Matthew managed to utter the word “greasy.”

“Not at all. Dry-roasted peanuts. Delicious. I love them.”

It would be an exaggeration to say that so did he. He loved no kind of food but he tolerated dry-roasted peanuts, as he tolerated her other suggestions: crispbread, Pop Tarts, madeira cake, hard-boiled eggs chopped up with parsley, Parmesan cheese grated to a powder. Baby spinach leaves and arugula, Japanese rice crackers, muesli. Over that year, his health improved a little and he was slightly less emaciated. Since then, though, the Pop Tarts, which were the most caloric on the list, had fallen from favor. He couldn’t help it. With all his heart, he wanted to go on liking them but it was no good. Fiona recommended sponge fingers and shortbread instead.
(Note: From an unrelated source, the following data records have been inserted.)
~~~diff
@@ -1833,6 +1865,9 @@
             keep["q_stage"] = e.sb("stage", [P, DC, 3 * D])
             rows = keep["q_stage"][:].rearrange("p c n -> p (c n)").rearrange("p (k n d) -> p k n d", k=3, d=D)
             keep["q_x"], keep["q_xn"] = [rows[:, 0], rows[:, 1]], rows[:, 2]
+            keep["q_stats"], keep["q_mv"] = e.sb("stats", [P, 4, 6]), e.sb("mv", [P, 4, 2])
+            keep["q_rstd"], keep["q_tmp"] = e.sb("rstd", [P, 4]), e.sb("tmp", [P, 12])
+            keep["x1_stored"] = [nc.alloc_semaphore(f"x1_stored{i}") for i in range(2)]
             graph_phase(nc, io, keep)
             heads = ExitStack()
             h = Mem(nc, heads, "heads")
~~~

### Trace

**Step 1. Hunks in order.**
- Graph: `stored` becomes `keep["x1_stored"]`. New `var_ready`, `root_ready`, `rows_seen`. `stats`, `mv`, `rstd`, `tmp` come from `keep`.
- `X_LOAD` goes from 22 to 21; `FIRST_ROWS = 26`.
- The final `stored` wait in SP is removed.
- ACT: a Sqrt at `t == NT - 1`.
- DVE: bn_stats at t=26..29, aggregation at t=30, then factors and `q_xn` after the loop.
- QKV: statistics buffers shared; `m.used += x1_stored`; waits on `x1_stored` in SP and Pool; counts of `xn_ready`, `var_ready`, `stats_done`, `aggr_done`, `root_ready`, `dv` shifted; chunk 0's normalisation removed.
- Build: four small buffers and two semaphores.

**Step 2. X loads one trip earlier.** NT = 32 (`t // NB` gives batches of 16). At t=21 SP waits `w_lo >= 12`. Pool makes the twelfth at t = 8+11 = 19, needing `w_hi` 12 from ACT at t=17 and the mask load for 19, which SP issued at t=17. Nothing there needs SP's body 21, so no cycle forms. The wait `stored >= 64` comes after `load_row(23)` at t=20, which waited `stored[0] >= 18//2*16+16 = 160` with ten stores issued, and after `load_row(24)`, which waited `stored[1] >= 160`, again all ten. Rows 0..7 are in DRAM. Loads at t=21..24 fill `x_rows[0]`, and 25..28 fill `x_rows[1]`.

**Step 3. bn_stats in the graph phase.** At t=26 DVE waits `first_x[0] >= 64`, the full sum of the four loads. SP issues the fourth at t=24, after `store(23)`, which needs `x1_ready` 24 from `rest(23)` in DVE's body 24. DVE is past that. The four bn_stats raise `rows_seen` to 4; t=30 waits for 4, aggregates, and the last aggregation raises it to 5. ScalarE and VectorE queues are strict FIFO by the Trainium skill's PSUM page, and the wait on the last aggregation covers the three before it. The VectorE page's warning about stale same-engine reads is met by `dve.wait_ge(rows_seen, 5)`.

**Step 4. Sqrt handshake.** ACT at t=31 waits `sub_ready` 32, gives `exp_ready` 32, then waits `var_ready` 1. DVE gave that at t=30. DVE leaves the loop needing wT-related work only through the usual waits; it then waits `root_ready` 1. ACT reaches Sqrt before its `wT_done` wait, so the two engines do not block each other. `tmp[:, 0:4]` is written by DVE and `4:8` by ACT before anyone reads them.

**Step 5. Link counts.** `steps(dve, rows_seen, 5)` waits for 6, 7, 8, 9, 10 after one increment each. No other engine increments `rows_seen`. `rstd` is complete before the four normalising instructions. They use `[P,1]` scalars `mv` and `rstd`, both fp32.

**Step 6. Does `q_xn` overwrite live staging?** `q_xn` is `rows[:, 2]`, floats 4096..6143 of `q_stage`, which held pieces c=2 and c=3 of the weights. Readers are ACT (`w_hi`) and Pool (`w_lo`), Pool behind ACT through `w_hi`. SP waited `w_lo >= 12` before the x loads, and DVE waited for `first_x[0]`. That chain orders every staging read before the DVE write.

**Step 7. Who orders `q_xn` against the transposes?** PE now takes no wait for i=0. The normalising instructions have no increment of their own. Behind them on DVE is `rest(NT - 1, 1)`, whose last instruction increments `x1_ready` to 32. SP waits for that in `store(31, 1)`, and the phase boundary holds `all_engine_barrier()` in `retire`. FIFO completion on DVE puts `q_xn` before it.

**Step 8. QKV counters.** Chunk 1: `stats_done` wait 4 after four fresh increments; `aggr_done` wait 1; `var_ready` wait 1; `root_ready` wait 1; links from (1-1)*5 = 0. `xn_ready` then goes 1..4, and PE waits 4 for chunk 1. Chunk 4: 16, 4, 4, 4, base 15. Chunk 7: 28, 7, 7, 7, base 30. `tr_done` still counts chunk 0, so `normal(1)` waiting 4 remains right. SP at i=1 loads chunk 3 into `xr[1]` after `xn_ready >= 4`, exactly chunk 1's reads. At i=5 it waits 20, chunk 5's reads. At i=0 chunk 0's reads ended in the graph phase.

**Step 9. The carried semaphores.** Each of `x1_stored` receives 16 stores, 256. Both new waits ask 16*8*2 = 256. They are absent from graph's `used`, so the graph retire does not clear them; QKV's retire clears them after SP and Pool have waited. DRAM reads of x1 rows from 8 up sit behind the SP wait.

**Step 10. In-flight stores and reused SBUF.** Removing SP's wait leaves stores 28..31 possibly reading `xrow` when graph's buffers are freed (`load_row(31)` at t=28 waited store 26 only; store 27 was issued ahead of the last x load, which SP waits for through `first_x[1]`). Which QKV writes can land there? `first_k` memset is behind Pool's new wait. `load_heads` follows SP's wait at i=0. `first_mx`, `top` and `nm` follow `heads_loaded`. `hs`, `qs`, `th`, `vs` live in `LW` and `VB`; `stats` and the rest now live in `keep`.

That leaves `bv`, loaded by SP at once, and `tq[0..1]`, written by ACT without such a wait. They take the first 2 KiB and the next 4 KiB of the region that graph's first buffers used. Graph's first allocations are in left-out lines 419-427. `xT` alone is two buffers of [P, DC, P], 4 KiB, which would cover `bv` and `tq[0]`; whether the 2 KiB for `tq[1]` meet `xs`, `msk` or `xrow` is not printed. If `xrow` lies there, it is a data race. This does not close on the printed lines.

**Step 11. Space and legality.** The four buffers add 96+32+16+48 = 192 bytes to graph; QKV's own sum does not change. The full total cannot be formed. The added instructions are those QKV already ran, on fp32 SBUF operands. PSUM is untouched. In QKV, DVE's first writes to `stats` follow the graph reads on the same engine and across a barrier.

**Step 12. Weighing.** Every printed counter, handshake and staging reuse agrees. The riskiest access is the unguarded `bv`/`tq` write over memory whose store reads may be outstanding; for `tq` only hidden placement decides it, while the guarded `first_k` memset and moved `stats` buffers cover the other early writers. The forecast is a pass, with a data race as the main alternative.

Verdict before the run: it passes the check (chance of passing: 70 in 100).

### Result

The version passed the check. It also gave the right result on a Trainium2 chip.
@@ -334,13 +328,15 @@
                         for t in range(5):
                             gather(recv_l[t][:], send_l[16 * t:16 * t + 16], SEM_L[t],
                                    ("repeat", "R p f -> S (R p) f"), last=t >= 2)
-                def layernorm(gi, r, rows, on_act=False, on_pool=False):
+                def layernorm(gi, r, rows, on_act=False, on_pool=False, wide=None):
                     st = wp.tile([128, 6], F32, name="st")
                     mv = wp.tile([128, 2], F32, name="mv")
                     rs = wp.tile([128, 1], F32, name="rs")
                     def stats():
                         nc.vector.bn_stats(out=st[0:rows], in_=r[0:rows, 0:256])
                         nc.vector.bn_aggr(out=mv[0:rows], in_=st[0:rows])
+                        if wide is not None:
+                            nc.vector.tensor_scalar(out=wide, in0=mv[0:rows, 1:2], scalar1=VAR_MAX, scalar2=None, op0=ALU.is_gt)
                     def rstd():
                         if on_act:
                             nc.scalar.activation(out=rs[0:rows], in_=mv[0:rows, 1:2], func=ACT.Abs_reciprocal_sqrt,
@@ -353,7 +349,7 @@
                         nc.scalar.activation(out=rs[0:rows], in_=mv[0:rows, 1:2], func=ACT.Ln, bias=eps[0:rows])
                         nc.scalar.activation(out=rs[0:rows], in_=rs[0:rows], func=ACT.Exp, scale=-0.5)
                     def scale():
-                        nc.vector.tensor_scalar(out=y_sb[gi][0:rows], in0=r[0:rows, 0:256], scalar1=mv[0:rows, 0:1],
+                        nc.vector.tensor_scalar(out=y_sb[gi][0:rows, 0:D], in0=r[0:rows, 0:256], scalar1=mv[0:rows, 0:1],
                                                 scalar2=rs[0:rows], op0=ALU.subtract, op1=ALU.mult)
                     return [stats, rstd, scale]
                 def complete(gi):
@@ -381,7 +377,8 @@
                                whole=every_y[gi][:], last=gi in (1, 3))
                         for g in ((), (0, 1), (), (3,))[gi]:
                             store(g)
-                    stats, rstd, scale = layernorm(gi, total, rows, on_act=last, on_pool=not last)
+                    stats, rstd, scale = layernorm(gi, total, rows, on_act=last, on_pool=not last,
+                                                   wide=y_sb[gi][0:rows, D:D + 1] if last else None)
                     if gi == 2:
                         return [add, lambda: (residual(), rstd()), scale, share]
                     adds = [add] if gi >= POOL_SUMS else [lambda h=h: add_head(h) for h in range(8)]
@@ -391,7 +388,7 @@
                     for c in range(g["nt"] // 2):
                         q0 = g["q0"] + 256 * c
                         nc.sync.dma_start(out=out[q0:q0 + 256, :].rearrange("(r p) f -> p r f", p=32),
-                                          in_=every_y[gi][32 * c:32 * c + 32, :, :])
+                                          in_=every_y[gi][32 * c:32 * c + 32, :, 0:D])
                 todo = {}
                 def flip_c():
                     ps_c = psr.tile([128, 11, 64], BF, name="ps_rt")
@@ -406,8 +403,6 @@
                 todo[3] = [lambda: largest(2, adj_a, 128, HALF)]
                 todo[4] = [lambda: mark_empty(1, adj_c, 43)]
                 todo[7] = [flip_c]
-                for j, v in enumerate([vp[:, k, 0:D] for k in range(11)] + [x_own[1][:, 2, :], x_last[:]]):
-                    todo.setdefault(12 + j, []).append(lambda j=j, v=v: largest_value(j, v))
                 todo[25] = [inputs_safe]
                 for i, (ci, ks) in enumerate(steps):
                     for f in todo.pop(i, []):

Michelle put a lettuce leaf on his plate, twelve dry-roasted peanuts, a slice of hard-boiled egg with powdered Parmesan, and a piece of Ryvita. She hoped, too, that he would drink the small wineglassful of pineapple juice but she wasn’t banking on it. While she decorated his plate with these scraps, she ate peanuts herself and the rest of the egg and a hunk of olive bread with butter. Matthew smiled at her. It was his way of not looking at his plate, to turn his head away from it and smile at her as he thanked her.

“I just saw Jeff Leigh go by,” he said, picking up one peanut. “Is he never going to get a job?”

Neither of them much cared for Fiona’s boyfriend. “I’d so much like to think he wasn’t with her for her money,” said Michelle. “I’d like to think he was disinterested, darling, but I don’t. He expects her to keep him and that’s the truth of it.”

“Fiona likes to be in control. I don’t mean to criticize. To some it would be a compliment. She may want him to be dependent on her.”

“I hope you’re right. I want her to be happy. They’re getting married in June.”

Matthew ate another peanut and a fragment of Ryvita. Michelle had long ago mastered the art of not watching him. He sipped the juice. “I’m afraid her friends won’t think much of him if he does nothing and lets her keep him. He seems to have some skills. He’s done a few useful jobs about the house for Fiona, putting in an electric outlet for one, and if you remember, he was something of a wizard on the computer when he came in here to write those letters or whatever it was he did.”

“Job applications, he said. That was in October, nearly five months ago. I can’t eat this lettuce, darling, or any more nuts. I’ve eaten the Ryvita.”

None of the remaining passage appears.